Materials provided>
◇ ◇ ◇ ◇ ◇ ◇ ◇

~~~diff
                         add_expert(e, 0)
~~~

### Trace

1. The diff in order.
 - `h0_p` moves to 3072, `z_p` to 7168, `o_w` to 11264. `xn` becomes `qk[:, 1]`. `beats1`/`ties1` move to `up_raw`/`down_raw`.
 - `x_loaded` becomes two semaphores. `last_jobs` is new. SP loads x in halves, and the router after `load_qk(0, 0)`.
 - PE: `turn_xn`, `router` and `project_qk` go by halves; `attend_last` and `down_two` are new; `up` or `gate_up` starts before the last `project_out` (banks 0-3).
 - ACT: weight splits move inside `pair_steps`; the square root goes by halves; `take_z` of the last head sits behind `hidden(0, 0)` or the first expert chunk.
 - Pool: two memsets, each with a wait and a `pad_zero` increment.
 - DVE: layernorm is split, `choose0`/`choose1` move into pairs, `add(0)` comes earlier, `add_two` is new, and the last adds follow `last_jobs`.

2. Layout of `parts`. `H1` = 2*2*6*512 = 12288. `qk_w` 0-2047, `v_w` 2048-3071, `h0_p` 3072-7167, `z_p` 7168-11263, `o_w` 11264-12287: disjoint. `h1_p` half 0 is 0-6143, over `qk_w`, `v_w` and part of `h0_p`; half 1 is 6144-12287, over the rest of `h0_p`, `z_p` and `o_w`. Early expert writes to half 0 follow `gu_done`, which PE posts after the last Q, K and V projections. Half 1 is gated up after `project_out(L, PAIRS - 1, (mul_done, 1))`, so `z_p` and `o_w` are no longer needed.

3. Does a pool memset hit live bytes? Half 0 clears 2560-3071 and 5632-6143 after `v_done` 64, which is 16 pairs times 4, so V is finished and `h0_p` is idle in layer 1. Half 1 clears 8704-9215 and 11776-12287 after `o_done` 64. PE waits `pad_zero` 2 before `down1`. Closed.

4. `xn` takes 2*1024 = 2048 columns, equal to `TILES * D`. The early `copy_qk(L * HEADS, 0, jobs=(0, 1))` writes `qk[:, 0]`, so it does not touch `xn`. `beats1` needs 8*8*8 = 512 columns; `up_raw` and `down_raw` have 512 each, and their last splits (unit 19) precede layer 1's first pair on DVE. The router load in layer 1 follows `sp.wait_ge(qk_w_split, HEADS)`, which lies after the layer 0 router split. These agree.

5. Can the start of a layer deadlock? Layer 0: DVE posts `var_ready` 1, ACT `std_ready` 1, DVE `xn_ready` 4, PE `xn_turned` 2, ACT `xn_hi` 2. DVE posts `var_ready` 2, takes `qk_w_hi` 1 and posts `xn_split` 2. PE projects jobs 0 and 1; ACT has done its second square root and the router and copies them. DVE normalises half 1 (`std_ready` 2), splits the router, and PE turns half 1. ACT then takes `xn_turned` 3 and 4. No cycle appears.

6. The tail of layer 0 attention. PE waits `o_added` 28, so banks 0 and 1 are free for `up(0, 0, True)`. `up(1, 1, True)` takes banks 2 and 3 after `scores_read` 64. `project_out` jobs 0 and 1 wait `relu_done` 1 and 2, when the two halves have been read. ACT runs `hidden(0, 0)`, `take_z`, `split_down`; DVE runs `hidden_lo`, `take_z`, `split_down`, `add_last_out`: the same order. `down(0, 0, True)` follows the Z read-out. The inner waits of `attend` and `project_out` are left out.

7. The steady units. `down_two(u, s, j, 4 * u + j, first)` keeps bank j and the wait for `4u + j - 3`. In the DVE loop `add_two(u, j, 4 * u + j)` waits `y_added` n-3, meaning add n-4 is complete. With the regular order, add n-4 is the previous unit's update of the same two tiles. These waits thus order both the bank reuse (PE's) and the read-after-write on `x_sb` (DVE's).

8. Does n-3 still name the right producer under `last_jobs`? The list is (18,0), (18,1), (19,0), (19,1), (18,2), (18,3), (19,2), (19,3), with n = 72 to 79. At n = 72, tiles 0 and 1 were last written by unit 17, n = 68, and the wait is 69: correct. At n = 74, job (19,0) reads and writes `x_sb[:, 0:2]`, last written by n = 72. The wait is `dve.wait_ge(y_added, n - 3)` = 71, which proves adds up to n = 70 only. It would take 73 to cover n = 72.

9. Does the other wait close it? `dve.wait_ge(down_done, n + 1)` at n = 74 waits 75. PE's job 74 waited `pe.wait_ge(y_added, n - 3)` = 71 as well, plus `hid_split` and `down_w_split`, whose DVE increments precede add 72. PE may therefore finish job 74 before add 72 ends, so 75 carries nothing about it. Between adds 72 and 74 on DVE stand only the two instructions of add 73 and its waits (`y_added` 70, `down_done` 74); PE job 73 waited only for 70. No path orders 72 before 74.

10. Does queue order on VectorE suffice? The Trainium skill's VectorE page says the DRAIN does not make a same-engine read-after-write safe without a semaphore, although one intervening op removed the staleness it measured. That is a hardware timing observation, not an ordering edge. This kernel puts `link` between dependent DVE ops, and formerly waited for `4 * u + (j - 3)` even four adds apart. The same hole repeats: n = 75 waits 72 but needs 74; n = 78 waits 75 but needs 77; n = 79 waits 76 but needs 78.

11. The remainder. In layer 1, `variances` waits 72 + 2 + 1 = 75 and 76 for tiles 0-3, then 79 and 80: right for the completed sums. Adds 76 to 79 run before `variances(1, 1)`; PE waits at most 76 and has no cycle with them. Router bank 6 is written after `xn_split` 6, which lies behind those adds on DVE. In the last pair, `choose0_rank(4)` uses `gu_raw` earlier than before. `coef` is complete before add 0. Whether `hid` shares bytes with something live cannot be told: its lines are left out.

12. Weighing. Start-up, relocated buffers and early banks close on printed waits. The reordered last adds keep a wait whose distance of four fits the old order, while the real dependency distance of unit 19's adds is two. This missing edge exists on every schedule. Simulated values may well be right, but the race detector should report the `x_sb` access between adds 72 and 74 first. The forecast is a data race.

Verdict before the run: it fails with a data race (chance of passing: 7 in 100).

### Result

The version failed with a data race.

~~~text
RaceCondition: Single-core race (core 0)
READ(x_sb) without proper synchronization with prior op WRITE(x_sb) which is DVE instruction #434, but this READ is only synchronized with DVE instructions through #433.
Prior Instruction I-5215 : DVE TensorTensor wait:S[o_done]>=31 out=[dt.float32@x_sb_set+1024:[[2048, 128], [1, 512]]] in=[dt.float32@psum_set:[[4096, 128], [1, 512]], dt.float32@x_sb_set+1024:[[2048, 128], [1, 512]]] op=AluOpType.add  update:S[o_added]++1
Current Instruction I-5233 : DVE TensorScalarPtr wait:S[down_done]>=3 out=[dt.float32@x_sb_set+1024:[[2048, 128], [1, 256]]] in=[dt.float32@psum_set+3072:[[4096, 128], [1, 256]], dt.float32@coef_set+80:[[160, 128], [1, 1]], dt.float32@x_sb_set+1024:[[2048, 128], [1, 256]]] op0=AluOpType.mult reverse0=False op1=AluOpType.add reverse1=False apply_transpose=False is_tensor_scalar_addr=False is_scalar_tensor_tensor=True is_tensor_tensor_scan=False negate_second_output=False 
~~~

◇ ◇ ◇ ◇ ◇ ◇ ◇

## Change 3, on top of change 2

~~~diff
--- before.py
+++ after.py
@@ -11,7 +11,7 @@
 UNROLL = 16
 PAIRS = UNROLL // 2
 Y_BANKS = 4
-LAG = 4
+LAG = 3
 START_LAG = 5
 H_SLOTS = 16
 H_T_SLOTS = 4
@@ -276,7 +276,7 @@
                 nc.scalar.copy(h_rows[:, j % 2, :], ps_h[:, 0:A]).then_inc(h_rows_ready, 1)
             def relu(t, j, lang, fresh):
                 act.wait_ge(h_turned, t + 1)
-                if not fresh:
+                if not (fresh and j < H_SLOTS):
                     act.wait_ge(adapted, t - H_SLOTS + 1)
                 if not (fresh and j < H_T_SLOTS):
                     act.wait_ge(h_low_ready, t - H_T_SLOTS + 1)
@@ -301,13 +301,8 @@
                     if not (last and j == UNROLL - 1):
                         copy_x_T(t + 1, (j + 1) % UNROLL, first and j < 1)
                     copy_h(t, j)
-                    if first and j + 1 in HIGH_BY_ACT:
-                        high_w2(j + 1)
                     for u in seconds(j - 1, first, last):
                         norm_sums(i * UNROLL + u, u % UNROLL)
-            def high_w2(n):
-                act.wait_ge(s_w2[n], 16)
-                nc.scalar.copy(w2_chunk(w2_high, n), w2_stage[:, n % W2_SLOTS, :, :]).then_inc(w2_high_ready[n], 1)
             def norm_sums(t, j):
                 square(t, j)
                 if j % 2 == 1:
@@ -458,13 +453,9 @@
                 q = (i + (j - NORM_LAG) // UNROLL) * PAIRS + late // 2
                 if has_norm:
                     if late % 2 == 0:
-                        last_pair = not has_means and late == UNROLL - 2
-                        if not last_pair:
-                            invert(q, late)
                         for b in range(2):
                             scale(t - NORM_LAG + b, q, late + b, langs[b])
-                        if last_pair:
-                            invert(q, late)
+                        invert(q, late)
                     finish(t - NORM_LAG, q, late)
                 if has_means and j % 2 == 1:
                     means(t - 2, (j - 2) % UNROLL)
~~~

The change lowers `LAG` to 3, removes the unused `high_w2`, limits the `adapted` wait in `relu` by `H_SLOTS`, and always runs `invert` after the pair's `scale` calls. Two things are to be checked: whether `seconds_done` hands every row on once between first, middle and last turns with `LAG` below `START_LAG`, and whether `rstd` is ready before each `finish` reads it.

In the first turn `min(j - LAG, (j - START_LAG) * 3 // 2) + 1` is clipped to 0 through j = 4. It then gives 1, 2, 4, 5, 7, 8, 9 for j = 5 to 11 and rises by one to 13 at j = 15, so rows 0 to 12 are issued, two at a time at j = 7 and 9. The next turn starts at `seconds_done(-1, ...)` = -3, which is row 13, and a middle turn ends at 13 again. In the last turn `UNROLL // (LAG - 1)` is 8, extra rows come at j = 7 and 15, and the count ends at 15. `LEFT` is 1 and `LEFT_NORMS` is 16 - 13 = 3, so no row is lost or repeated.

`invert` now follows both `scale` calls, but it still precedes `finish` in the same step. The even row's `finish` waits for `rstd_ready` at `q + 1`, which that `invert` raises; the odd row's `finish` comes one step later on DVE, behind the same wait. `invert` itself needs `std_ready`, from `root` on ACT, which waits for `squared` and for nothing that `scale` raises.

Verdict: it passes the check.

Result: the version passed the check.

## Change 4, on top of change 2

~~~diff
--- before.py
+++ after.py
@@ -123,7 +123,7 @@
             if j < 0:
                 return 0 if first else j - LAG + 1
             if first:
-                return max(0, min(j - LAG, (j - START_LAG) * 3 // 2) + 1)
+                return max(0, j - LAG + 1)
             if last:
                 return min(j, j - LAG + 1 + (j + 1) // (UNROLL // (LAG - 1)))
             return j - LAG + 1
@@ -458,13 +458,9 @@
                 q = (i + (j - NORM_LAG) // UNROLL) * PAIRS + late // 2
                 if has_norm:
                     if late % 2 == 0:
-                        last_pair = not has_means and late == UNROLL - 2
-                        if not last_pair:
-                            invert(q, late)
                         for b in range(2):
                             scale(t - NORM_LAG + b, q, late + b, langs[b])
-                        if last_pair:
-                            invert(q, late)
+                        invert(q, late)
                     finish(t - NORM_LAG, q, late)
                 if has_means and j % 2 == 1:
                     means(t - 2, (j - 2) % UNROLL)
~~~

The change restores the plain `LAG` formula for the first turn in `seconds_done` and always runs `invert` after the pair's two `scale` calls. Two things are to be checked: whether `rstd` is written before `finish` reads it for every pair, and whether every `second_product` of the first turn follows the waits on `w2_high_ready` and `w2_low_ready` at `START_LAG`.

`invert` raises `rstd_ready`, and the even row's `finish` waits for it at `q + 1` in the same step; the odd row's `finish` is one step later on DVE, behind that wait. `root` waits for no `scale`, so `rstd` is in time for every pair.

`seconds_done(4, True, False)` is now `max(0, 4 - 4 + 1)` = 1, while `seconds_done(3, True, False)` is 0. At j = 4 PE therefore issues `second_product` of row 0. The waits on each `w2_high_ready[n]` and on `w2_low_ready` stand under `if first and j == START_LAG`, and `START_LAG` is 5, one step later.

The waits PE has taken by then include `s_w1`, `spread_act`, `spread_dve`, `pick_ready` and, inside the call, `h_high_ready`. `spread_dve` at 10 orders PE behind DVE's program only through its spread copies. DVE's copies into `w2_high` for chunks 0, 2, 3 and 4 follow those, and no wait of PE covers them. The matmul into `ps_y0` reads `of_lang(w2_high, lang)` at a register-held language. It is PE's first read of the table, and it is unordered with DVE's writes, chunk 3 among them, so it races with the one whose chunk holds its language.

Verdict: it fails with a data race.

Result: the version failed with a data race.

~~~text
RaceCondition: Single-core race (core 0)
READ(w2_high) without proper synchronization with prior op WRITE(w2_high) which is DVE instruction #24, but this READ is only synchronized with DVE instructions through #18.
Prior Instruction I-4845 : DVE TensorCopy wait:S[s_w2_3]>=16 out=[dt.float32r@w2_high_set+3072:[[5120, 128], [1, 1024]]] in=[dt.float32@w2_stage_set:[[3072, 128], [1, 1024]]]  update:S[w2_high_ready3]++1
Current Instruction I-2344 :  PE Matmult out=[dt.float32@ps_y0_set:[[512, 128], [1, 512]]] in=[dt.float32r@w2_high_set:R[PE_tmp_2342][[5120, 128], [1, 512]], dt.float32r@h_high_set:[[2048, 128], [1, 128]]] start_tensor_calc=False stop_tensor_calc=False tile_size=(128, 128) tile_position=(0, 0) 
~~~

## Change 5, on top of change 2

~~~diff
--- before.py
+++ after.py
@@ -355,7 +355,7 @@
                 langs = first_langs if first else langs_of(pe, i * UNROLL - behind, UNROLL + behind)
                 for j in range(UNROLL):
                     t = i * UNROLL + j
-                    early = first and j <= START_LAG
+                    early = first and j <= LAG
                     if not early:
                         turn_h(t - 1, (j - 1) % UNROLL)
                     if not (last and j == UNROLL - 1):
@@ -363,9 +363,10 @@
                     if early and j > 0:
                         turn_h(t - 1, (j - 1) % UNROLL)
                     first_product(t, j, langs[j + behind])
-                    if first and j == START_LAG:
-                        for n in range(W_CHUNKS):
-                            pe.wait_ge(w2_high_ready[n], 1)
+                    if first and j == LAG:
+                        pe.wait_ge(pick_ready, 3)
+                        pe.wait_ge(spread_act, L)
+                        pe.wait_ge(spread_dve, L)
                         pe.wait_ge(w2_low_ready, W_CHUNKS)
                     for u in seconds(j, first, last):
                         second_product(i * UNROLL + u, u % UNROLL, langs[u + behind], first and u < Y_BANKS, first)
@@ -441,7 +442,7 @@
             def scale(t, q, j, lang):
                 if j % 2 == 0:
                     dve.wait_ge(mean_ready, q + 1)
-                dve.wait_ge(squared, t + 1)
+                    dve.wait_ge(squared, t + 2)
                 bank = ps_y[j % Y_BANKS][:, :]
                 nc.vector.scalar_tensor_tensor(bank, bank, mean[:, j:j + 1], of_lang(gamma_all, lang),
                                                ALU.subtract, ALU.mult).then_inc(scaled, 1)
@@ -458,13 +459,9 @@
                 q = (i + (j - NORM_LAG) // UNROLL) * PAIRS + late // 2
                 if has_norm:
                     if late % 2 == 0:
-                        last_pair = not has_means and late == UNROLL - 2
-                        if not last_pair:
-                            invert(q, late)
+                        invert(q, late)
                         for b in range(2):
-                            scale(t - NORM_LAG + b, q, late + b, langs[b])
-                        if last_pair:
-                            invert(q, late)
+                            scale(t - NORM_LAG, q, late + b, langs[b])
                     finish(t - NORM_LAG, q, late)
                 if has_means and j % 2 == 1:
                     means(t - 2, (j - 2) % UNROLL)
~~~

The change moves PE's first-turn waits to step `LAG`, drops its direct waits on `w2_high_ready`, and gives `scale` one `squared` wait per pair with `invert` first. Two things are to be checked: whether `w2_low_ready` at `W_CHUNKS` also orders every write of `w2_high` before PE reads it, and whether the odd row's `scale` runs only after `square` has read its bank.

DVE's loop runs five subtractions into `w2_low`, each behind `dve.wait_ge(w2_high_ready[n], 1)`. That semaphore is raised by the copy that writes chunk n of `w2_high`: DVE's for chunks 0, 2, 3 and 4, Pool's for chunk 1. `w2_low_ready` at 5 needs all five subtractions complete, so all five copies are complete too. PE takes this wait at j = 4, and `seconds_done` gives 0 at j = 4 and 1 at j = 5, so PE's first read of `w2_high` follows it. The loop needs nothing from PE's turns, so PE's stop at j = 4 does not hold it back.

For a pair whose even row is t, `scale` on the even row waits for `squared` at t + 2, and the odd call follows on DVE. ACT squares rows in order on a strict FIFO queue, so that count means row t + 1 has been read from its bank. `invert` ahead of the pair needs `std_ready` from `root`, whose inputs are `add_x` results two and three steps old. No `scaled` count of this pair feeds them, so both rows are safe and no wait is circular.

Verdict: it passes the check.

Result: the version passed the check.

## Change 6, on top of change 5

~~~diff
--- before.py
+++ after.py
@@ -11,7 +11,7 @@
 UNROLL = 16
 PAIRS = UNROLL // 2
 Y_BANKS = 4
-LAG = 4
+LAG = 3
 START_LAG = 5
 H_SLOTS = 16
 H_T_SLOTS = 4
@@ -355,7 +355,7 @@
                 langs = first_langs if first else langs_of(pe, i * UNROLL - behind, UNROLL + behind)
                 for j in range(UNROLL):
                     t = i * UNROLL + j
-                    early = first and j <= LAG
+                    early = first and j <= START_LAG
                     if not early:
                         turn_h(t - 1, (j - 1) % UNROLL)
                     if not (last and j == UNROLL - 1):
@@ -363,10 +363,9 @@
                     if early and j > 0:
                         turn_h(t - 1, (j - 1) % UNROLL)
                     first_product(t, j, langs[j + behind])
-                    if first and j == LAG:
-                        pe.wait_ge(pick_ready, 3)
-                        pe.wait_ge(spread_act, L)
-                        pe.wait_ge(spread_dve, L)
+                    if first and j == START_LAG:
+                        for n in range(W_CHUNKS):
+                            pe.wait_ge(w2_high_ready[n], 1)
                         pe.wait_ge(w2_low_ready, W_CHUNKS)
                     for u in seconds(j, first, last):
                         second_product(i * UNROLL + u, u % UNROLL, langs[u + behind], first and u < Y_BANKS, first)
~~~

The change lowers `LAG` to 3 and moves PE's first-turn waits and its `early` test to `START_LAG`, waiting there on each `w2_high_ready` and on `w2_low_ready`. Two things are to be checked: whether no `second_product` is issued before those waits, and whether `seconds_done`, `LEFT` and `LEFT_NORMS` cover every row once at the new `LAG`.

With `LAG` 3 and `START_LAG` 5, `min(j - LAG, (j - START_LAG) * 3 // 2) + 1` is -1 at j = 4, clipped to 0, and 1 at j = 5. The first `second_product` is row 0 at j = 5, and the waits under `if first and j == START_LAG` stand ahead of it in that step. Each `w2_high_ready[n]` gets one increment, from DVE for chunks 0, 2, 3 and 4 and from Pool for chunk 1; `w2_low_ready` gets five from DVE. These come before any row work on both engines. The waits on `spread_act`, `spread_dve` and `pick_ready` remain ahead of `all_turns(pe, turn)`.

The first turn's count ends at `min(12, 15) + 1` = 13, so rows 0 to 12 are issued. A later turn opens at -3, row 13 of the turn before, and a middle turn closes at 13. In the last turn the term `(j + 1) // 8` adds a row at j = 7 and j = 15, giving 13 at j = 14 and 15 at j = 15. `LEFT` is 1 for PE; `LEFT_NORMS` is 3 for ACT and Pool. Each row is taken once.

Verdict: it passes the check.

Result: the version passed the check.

◇ ◇ ◇ ◇ ◇ ◇ ◇

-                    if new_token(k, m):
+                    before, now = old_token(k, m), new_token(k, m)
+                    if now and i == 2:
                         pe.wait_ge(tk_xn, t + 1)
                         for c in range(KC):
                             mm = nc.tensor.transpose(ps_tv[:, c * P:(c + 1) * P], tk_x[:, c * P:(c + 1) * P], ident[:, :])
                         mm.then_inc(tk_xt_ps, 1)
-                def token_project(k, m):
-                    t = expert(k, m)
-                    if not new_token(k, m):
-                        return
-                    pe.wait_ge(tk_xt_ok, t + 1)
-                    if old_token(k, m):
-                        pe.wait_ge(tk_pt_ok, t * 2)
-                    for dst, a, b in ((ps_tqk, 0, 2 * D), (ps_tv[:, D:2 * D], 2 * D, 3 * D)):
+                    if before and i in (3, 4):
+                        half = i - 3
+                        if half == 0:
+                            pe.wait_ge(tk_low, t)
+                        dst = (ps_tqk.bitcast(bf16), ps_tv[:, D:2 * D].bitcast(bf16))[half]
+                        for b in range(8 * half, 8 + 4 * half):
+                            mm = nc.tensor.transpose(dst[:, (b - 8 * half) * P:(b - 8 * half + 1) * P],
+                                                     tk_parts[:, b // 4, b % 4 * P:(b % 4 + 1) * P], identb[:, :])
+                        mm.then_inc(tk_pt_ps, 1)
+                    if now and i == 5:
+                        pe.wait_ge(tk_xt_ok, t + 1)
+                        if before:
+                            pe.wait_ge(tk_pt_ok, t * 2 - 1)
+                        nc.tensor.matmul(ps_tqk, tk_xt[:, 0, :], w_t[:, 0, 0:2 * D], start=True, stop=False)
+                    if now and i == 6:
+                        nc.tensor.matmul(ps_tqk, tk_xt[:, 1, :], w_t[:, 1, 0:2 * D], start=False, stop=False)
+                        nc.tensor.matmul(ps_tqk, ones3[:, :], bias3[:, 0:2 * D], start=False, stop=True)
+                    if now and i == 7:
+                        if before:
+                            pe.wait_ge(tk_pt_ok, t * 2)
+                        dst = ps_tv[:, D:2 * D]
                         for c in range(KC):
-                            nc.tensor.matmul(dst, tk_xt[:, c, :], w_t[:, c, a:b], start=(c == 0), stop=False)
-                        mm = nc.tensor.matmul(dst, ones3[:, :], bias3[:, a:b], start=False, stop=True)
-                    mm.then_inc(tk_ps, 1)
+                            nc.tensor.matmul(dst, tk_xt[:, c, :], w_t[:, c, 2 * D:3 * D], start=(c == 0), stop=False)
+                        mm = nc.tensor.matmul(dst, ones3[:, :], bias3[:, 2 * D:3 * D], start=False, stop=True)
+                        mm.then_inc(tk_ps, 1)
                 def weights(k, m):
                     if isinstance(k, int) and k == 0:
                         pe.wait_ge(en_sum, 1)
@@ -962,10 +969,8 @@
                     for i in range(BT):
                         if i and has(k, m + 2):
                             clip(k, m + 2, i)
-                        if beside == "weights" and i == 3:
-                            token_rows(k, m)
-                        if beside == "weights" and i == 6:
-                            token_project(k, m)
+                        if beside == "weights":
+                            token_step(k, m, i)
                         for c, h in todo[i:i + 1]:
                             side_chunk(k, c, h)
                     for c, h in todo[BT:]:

◇ ◇ ◇ ◇ ◇ ◇ ◇

Task directions>
Could you write out, exactly as they stand, only the lines above that begin at the line with "12. Weighing. Start-up, relocated" and stop after the line with "READ(x_sb) without proper"?

Your solution>
12. Weighing. Start-up, relocated buffers and early banks close on printed waits. The reordered last adds keep a wait whose distance of four fits the old order, while the real dependency distance of unit 19's adds is two. This missing edge exists on every schedule. Simulated values may well be right, but the race detector should report the `x_sb` access between adds 72 and 74 first. The forecast is a data race.

Verdict before the run: it fails with a data race (chance of passing: 7 in 100).

### Result

The version failed with a data race.

~~~text
RaceCondition: Single-core race (core 0)
READ(x_sb) without proper synchronization with prior op WRITE(x_sb) which is DVE instruction #434, but this READ is only synchronized with DVE instructions through #433.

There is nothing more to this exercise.